Smaller UK exporters are being promised a new route to working capital after UK Export Finance and the British Business Bank announced plans for a joint lending scheme aimed at firms that struggle to secure lower-value export finance.
The scheme, announced by the Chancellor on 12 July, is due to launch in spring next year. It will combine UKEF’s export finance role with the British Business Bank’s lender network and experience in smaller business finance. The aim is to make more lenders comfortable backing SMEs that have overseas sales opportunities but need cash flow support before orders turn into paid invoices.
For small manufacturers, wholesalers, food and drink firms, service exporters and specialist suppliers, the practical issue is familiar. Winning an overseas customer can mean paying for materials, staff time, certification, shipping or longer payment terms before the money comes in. Even where the order is sound, a smaller business may not have the balance sheet or security a lender wants.
Under the planned arrangement, UKEF will provide a guarantee on part of eligible portfolio-level losses. Lenders will still keep a share of the risk, while the British Business Bank will assess, onboard and manage participating commercial lenders. The government says the model is intended to reduce lender costs, support scalable lending and widen access for firms that are currently underserved.
The announcement says the scheme will be open to SMEs across all sectors and will support lending facilities including term loans and working capital. That matters because export finance is not only about large one-off contracts. Many small firms need more ordinary facilities that let them buy stock, bridge production costs or cover the gap between shipment and payment.
The timing also makes this worth watching. The new scheme is not available immediately, so firms should not treat it as a fix for current cash pressure. But businesses with export plans for 2027 may want to use the next few months to get their paperwork, forecasts and customer pipeline into better shape.
A lender-backed guarantee scheme will still require basic credit discipline. SMEs are likely to need clear evidence of export demand, sensible cash flow projections, up-to-date accounts, details of contracts or purchase orders, and a realistic view of payment risks. Firms that trade internationally should also review currency exposure, shipping costs, insurance, tax and customs processes before taking on extra debt.
There is a useful connection here with wider business finance support. BritishSME recently covered the government’s export finance figures and what small firms should check now, where the key point was that public finance schemes are most useful when businesses approach them with specific, well-costed growth plans. The same lesson applies to this new partnership.
It also follows the broader expansion of the British Business Bank’s role in SME finance. Earlier this year, we looked at the Bank’s increased capacity and what smaller firms should watch. The new export scheme is another sign that government-backed finance is being steered towards gaps that mainstream lenders do not always serve well.
For business owners, the immediate takeaway is simple: if exporting is already part of the plan, start preparing for conversations with finance providers before the scheme opens. That means knowing which overseas customers or markets are realistic, how much working capital is needed, what security or guarantees might be requested, and how repayment will be handled if orders are delayed.

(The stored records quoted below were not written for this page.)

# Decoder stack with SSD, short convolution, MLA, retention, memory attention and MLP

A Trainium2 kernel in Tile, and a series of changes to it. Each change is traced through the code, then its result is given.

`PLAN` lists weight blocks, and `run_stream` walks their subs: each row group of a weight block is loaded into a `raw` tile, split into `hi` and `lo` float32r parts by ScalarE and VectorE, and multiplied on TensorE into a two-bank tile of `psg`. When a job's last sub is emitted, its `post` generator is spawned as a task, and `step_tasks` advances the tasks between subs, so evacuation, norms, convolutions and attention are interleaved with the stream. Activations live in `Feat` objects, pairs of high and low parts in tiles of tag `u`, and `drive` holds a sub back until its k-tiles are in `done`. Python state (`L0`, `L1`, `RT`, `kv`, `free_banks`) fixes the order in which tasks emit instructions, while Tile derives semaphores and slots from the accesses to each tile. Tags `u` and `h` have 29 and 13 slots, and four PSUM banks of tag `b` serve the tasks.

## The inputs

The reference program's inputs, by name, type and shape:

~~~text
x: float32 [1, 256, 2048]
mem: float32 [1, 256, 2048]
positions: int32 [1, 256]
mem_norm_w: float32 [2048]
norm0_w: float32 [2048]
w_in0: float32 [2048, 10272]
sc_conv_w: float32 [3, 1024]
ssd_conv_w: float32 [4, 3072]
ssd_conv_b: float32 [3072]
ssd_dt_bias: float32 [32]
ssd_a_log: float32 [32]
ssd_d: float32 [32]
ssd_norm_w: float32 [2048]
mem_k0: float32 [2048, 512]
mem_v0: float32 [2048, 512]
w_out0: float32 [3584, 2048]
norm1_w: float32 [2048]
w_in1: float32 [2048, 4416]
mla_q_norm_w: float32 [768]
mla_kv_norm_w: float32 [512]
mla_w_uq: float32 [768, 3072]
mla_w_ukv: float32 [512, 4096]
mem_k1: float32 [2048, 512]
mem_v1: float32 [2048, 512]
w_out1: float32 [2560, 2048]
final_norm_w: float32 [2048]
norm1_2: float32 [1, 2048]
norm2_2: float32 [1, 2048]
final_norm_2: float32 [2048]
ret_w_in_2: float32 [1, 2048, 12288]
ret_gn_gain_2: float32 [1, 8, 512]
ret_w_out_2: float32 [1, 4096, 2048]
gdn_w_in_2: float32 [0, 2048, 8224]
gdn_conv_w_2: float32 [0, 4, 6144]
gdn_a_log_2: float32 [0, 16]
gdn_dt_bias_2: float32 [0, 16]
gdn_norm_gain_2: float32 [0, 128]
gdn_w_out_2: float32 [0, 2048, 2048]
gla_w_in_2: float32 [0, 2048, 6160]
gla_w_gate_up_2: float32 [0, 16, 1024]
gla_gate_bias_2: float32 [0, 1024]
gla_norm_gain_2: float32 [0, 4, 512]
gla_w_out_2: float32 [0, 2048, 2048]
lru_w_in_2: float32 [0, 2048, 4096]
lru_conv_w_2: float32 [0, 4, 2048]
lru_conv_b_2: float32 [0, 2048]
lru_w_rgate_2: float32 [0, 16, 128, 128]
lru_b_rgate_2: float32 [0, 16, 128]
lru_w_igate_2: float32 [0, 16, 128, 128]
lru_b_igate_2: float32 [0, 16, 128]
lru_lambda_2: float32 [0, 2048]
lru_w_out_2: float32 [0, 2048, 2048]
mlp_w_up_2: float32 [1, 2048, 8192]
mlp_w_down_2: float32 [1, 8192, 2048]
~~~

It is also worth keeping an eye on the list of participating lenders once the scheme is launched. The announcement says UKEF’s Export Finance Managers and the British Business Bank’s Local Growth Team will work together to direct businesses to support. For many SMEs, that local and sector-specific route may be more useful than trying to interpret a national scheme from a headline alone.
The promise is not automatic funding, and the detail still has to follow. But for smaller exporters that can show real demand and a credible plan, the partnership could make conversations with lenders more productive when the scheme goes live next spring.